> [Task requirements]: Look through the records below and say how many lines include "instructions". Give only that number.

> [Records supplied]:
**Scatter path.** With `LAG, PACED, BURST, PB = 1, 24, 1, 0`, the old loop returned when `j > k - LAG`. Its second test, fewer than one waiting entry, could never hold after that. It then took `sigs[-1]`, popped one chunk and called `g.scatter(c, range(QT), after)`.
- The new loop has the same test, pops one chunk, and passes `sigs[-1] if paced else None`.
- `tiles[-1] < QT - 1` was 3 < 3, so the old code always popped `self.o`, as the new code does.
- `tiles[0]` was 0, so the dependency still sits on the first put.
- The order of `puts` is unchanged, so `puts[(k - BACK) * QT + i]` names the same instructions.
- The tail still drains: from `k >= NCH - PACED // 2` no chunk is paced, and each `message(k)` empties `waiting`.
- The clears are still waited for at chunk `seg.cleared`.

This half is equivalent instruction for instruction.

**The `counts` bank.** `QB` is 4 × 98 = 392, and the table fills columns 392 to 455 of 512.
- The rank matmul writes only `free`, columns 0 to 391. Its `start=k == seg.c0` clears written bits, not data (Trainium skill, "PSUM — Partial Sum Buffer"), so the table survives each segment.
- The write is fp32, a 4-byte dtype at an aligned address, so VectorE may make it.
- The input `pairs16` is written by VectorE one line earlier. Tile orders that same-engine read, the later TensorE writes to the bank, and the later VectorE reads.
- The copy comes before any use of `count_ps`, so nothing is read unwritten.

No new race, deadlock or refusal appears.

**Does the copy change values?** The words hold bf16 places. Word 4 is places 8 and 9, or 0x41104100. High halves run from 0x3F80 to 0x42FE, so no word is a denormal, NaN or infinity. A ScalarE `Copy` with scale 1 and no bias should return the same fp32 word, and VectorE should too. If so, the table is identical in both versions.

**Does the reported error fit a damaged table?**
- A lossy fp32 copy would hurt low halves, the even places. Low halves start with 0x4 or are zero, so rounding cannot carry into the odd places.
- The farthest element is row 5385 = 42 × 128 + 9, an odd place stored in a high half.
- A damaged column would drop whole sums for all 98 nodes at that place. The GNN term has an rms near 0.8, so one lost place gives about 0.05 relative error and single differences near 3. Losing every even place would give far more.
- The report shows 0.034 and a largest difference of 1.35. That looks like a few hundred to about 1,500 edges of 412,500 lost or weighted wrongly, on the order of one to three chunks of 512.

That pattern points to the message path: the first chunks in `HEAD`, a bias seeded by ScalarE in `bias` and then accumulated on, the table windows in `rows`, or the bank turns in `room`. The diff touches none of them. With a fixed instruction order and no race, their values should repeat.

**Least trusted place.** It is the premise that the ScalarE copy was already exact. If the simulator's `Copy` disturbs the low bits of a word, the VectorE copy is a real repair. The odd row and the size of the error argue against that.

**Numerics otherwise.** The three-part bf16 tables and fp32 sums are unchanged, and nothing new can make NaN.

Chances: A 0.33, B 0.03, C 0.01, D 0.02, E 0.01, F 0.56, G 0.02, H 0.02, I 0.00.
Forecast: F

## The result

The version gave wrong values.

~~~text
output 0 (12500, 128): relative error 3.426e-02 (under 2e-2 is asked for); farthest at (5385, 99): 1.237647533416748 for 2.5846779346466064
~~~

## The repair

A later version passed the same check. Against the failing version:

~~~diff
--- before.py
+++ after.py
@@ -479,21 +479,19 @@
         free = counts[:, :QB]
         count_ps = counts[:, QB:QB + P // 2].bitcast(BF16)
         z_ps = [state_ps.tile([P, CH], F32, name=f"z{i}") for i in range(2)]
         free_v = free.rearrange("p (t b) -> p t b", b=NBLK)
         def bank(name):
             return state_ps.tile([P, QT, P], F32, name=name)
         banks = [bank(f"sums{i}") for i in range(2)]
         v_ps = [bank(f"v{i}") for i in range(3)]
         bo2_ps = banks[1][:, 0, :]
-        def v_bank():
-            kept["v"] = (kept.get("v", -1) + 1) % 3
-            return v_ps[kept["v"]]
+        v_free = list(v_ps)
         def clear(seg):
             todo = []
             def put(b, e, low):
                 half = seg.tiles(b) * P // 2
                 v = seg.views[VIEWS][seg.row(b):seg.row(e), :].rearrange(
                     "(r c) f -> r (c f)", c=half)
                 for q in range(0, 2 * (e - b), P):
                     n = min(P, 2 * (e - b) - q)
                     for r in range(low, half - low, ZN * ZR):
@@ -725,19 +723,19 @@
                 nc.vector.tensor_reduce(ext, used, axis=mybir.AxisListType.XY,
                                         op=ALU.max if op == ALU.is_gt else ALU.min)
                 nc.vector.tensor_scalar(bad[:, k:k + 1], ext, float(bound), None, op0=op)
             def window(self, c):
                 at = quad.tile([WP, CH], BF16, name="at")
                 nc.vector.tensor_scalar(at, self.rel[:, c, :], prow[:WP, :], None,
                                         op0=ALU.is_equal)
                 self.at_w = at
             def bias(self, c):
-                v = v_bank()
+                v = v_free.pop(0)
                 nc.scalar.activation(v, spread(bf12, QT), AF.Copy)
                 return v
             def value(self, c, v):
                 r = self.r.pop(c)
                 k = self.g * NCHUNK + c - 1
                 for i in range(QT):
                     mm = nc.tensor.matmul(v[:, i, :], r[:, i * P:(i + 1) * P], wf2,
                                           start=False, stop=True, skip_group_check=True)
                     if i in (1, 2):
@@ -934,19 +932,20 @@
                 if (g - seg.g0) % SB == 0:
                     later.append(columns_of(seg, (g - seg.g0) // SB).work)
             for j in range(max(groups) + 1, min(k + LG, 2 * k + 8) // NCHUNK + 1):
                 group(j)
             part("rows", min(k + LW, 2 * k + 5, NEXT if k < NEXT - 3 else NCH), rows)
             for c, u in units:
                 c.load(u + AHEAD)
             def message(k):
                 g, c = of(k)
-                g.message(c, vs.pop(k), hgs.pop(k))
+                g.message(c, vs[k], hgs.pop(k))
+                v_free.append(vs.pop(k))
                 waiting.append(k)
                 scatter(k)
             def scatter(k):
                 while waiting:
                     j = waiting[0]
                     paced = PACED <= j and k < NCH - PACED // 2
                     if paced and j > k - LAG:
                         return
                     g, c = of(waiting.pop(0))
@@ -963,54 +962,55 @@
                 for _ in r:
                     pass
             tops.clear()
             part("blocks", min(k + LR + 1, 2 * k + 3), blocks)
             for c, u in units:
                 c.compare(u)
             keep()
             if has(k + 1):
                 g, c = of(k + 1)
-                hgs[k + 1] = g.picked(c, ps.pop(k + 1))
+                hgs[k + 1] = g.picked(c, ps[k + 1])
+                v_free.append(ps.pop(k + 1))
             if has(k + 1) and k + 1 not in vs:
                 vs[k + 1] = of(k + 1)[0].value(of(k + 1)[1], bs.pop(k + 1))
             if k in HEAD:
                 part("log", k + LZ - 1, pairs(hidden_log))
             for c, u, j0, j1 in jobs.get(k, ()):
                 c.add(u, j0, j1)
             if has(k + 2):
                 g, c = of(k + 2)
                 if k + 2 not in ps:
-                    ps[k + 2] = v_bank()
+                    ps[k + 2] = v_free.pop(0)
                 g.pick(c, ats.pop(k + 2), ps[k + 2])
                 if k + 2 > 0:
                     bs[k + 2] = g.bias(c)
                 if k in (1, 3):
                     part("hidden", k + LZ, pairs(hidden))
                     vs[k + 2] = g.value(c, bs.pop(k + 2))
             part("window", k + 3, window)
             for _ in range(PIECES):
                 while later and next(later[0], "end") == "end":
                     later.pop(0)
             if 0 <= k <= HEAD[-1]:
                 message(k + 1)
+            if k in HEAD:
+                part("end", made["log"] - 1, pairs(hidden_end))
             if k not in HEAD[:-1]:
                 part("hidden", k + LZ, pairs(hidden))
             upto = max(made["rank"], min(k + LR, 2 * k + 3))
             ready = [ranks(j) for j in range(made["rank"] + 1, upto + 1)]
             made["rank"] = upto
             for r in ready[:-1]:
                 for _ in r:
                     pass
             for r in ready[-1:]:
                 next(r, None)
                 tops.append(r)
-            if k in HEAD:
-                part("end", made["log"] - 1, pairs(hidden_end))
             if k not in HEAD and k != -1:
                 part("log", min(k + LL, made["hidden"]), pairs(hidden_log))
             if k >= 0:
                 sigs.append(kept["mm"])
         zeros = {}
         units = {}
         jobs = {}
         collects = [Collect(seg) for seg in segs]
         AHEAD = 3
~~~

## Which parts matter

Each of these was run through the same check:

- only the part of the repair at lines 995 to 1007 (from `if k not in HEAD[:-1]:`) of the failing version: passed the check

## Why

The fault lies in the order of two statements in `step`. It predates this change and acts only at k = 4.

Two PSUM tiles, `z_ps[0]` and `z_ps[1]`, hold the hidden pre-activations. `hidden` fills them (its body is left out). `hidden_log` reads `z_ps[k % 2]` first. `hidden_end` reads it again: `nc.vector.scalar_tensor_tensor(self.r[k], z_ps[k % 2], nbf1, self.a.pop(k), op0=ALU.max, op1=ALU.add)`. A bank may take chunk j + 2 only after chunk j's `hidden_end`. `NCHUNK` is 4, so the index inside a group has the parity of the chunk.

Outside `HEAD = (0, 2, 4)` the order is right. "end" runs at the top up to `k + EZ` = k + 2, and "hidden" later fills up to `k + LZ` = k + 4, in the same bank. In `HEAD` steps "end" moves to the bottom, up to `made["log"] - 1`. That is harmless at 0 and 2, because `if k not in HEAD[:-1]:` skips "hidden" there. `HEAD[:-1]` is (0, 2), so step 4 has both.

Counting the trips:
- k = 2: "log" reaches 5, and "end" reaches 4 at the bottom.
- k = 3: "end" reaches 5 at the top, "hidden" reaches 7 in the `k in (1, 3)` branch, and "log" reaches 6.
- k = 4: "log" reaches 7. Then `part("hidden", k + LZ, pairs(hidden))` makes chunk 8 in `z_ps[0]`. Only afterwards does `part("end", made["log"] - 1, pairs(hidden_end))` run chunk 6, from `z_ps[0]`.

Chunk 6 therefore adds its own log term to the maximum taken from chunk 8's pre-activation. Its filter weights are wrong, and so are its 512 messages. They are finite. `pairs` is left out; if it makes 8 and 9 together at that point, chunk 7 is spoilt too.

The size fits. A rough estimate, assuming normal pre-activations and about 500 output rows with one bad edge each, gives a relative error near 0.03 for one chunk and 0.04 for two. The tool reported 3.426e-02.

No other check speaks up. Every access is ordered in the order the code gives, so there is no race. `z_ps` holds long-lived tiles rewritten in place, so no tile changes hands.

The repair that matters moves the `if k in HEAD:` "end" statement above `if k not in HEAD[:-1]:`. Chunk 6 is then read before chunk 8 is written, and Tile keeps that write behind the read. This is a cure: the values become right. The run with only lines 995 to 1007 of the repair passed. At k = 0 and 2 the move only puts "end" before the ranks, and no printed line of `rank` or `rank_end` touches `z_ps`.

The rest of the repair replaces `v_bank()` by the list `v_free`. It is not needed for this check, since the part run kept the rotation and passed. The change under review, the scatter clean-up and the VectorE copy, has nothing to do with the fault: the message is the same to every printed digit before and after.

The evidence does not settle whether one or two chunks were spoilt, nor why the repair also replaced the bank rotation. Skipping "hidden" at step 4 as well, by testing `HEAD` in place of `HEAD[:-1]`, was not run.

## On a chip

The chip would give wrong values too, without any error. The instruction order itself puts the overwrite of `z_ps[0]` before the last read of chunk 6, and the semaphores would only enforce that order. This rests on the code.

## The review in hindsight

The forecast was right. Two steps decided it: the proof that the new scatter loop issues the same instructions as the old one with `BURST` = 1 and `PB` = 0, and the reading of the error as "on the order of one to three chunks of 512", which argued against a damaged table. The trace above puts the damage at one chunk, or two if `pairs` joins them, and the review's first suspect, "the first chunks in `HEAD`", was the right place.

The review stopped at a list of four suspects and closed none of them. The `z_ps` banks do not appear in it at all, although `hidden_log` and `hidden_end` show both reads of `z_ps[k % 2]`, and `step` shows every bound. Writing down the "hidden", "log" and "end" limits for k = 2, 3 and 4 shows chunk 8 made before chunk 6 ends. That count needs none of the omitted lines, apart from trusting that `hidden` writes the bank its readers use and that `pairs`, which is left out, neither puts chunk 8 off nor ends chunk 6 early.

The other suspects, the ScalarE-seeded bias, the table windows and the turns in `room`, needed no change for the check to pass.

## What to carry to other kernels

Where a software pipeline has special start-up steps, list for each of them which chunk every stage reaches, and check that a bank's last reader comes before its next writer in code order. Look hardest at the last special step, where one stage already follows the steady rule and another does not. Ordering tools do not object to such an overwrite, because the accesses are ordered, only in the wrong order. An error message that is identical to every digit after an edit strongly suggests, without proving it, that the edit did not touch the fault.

> [Response]: 2